03.HOOLIGANZ「Tune Up Holiday」
[Japan, HipHop]
神奈川の多国籍ユニットHOOLIGANZとThe R.T.L Bandによるヒップホップバンドプロジェクト。「踊りませんか」「Sonomama De ii」「Another Day Goes By Pt.2」など本当に気持ち良い曲が揃った気持ち良いアルバム。特別彼らに思い入れがある訳でもないので、こんなにこのアルバムを聞くことになるとは思わなかった。

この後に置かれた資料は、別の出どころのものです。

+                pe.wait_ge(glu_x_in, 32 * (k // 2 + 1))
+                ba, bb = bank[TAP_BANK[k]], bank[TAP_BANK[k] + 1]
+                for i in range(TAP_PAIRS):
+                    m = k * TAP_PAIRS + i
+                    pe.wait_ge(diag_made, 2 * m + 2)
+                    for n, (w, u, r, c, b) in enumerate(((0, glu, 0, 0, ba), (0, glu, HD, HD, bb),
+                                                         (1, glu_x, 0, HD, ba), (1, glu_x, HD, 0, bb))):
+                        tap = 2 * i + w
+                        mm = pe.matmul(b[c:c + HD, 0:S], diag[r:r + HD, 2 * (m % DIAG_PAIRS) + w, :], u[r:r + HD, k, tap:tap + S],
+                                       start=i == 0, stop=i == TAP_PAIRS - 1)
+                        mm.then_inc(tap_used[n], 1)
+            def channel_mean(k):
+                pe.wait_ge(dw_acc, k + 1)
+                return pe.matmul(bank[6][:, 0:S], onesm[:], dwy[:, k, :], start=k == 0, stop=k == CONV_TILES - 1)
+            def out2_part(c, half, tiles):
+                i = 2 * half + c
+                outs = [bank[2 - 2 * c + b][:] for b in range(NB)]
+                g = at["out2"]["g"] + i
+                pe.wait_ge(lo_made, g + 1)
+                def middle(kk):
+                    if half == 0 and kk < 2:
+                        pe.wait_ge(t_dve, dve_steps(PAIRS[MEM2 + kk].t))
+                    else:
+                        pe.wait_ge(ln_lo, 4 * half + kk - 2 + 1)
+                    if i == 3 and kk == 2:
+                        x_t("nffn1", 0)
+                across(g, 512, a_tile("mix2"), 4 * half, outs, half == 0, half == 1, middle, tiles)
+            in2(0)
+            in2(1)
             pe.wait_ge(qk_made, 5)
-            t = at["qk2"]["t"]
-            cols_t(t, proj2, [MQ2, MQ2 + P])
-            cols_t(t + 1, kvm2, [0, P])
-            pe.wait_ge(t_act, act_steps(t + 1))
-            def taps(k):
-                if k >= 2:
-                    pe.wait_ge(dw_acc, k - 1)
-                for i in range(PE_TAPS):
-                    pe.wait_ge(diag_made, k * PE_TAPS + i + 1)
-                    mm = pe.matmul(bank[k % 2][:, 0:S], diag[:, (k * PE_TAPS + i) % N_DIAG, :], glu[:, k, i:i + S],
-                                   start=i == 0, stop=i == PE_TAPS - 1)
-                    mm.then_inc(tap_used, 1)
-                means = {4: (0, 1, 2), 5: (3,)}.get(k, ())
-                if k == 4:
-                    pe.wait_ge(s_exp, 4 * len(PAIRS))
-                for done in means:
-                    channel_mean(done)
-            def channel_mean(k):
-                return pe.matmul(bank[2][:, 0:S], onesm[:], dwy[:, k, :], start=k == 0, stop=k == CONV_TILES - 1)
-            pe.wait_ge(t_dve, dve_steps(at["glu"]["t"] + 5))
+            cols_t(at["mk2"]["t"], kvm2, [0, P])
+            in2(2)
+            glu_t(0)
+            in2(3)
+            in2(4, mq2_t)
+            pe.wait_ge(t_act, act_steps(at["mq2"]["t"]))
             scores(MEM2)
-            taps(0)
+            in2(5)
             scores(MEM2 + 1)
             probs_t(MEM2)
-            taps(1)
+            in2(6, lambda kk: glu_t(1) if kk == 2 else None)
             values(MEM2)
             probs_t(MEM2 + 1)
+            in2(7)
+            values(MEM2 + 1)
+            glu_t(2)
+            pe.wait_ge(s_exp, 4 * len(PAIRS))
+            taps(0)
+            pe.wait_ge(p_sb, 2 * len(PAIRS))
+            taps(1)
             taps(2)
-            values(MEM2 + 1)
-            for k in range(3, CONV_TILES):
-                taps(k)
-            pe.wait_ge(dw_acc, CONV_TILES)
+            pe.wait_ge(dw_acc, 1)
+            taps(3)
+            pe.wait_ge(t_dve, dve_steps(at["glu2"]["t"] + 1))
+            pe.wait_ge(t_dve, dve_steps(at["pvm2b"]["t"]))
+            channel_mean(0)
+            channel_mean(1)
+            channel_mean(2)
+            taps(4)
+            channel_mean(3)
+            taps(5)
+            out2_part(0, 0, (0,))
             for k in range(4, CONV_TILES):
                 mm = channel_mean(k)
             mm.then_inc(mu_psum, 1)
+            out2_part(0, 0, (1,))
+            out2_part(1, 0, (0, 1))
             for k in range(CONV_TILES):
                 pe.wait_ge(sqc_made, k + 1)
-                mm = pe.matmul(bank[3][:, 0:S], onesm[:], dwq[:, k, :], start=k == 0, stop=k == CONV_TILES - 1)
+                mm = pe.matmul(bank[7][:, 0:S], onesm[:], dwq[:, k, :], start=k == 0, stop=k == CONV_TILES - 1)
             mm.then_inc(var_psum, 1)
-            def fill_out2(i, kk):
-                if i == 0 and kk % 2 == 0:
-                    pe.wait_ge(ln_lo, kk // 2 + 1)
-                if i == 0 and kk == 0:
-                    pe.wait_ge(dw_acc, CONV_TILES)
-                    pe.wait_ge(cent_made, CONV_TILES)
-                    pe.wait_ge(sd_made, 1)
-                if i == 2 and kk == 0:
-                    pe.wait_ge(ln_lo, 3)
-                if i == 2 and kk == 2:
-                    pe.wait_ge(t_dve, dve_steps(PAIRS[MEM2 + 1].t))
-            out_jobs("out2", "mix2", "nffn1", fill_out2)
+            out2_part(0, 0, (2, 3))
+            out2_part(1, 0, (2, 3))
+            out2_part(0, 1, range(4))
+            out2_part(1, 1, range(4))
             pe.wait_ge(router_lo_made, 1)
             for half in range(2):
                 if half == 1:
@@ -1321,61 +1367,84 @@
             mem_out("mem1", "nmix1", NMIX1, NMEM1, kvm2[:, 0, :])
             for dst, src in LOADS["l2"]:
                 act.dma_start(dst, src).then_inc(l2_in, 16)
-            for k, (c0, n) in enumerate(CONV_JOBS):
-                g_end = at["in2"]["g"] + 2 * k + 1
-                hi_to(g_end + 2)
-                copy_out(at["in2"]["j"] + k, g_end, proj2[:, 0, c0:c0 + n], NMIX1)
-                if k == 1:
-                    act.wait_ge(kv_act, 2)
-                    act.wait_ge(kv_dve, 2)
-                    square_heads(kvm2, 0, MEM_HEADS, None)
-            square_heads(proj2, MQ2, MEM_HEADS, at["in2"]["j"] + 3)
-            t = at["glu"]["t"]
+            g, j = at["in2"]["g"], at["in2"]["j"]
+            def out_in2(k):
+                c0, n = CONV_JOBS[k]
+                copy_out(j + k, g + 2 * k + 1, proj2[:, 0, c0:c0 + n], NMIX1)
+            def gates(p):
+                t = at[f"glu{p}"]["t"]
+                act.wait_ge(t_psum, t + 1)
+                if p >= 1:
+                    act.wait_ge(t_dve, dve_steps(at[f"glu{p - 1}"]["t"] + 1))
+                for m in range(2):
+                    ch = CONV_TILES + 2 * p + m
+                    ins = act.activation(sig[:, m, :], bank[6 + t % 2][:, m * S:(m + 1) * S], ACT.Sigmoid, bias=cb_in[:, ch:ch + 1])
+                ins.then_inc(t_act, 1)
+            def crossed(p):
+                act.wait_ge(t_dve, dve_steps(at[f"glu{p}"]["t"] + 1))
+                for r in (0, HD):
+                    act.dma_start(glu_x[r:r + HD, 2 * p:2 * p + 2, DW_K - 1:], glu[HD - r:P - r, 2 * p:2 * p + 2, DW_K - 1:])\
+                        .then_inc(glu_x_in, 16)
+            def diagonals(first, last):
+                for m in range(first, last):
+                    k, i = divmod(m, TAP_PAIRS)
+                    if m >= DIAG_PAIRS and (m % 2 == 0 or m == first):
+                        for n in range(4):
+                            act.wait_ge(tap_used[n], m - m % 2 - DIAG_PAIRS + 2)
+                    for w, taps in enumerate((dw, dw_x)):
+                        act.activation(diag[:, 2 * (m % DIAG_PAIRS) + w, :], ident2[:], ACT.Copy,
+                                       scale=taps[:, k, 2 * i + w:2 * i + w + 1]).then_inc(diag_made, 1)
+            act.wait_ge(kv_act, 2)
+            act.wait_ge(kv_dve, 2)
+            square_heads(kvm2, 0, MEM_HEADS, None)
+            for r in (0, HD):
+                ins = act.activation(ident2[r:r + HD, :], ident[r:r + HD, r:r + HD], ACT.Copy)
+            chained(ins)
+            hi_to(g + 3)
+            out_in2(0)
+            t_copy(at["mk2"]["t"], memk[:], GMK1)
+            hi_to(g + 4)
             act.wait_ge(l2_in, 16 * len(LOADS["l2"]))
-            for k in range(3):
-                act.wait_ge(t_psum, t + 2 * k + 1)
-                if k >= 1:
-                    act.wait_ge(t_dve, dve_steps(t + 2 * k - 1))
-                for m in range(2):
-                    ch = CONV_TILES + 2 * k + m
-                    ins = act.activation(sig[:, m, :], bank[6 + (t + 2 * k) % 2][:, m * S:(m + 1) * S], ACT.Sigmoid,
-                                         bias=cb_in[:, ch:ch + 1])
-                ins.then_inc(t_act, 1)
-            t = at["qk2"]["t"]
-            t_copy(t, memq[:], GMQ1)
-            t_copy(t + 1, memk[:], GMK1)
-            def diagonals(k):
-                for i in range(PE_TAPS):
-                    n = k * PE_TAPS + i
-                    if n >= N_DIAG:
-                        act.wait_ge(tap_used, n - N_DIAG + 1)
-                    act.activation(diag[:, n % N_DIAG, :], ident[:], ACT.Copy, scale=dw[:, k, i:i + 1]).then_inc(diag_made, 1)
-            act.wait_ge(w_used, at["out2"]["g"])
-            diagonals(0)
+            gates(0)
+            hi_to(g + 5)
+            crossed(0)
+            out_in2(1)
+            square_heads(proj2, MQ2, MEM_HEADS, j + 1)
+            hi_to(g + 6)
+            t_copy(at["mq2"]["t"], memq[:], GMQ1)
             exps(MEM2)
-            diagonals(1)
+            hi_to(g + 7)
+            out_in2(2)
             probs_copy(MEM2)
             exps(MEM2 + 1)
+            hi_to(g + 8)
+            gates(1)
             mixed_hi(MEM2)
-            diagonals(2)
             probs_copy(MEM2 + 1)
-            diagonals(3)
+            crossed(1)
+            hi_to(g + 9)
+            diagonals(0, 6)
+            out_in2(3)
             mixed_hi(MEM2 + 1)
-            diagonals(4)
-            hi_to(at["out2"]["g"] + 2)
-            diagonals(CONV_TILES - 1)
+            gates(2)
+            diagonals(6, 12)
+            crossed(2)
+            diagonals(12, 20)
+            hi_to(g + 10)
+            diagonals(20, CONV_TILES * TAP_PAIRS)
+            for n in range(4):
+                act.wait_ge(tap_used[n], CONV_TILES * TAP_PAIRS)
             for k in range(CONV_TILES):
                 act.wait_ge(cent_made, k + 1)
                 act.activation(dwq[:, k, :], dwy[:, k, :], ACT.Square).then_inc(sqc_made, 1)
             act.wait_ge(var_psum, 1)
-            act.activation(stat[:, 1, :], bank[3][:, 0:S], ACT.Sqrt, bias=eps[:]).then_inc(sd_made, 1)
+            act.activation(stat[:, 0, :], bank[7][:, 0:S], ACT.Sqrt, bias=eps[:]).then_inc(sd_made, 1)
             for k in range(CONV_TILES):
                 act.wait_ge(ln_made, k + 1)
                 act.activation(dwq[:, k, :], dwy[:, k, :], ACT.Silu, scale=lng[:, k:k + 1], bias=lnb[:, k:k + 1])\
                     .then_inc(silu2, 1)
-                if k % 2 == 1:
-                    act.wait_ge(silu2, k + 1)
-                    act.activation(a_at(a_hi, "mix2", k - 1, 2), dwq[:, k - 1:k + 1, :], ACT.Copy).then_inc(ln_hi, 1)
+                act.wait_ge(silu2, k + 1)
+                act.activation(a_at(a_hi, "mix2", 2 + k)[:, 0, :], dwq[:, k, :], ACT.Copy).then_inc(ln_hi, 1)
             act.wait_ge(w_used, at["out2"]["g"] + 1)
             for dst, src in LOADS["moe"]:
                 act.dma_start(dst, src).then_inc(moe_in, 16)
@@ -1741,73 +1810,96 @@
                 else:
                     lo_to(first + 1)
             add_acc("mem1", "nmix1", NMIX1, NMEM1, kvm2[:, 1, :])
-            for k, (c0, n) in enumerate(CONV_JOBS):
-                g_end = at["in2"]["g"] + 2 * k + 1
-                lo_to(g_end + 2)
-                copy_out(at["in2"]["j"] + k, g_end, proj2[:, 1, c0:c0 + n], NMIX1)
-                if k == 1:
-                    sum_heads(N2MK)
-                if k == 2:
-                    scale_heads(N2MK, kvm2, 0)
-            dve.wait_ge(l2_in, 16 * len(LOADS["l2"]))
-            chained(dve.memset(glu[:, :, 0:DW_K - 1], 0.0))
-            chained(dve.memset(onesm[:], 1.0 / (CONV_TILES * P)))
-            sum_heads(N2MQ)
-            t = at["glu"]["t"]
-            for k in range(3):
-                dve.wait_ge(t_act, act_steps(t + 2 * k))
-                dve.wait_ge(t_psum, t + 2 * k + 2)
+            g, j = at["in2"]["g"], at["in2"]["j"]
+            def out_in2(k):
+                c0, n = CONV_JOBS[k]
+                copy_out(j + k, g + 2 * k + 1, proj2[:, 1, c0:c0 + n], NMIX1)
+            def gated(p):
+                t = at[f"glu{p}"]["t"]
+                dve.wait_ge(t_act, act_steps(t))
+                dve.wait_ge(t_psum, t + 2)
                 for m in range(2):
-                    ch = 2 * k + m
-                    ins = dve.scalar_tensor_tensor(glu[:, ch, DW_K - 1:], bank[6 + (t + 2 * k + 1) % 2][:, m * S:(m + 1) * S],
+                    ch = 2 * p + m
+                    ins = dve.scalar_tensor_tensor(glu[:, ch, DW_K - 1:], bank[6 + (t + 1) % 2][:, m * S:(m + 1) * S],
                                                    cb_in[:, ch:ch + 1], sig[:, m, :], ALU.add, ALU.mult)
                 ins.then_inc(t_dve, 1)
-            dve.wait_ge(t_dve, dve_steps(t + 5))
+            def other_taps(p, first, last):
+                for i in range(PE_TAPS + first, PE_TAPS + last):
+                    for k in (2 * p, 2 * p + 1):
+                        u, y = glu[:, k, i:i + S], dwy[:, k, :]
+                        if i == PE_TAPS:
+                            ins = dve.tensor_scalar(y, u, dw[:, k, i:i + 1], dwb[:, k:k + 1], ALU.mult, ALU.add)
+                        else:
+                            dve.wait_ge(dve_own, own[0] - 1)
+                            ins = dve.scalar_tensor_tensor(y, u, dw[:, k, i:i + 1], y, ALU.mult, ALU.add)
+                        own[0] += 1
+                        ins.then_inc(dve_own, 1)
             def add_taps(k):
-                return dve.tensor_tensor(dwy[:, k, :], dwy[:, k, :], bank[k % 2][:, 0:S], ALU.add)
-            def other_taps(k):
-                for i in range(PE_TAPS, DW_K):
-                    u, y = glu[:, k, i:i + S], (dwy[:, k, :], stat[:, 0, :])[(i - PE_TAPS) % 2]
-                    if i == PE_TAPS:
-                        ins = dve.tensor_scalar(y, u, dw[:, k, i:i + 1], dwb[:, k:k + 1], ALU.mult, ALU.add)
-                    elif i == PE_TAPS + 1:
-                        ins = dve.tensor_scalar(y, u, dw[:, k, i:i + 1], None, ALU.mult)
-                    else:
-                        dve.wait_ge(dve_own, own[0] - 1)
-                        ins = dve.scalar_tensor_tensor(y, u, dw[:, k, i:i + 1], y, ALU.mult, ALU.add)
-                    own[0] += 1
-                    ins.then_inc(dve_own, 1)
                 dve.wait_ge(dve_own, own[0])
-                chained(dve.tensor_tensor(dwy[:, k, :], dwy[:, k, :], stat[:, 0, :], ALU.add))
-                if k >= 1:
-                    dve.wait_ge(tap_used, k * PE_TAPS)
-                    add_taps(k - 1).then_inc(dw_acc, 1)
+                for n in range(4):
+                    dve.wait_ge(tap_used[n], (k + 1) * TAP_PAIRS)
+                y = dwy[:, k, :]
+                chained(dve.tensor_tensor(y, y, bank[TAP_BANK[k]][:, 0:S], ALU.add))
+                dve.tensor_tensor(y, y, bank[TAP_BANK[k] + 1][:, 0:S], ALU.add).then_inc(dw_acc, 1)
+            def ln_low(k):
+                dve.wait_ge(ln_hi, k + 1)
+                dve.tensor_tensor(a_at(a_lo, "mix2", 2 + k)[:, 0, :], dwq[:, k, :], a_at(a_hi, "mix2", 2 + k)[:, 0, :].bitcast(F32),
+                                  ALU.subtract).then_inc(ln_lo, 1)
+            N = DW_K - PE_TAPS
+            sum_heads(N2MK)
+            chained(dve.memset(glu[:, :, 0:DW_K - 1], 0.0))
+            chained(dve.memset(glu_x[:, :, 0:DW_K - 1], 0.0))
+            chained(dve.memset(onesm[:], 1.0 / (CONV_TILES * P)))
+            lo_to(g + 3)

02.Lil Peep「Come Over When You're Sober, Pt. 1」
[UnitedStates, HipHop]
21歳という若さでこの世を去ってしまった若きラッパーによるデビュー作。「鬱」がトレンドと言われていたようにXXXTENTACIONらを筆頭にドラッグや自殺がテーマの鬱的な内容をラップするEmo Trapと呼ばれるものが話題になったが、その代表的存在ともいえる彼の訃報はさらにそれを注目させることになってしまった。彼自身のルーツでもあるエモやグランジをベースにしたサウンドは、ラップの内容抜きにしても現行ラップの次を提示していた。ただただ残念。
01.PUNPEE「MODERN TIMES」
[Japan, HipHop]
国内ラップ史上もっともハードルが高いと言われた1stアルバムは、文句なしで今年を代表する一枚だった。未来の自分にクラシック認定させ、一本の映画を見せるような構成など特筆すべきことはいくらでもあるが、何よりも彼のリリックが本当に素晴しい。私的な話になるけれど30という節目を迎えるにあたり一歩先を行く彼の言葉には「Oldies」「タイムマシーンに乗って」「夢のつづき」などで共感するとともに背中を押される気持ちにもなった。去年Somewhereが出たときも思ったが、PUNPEEが1stアルバムを出した時代をリアルタイムで体験できていることが心からうれしい。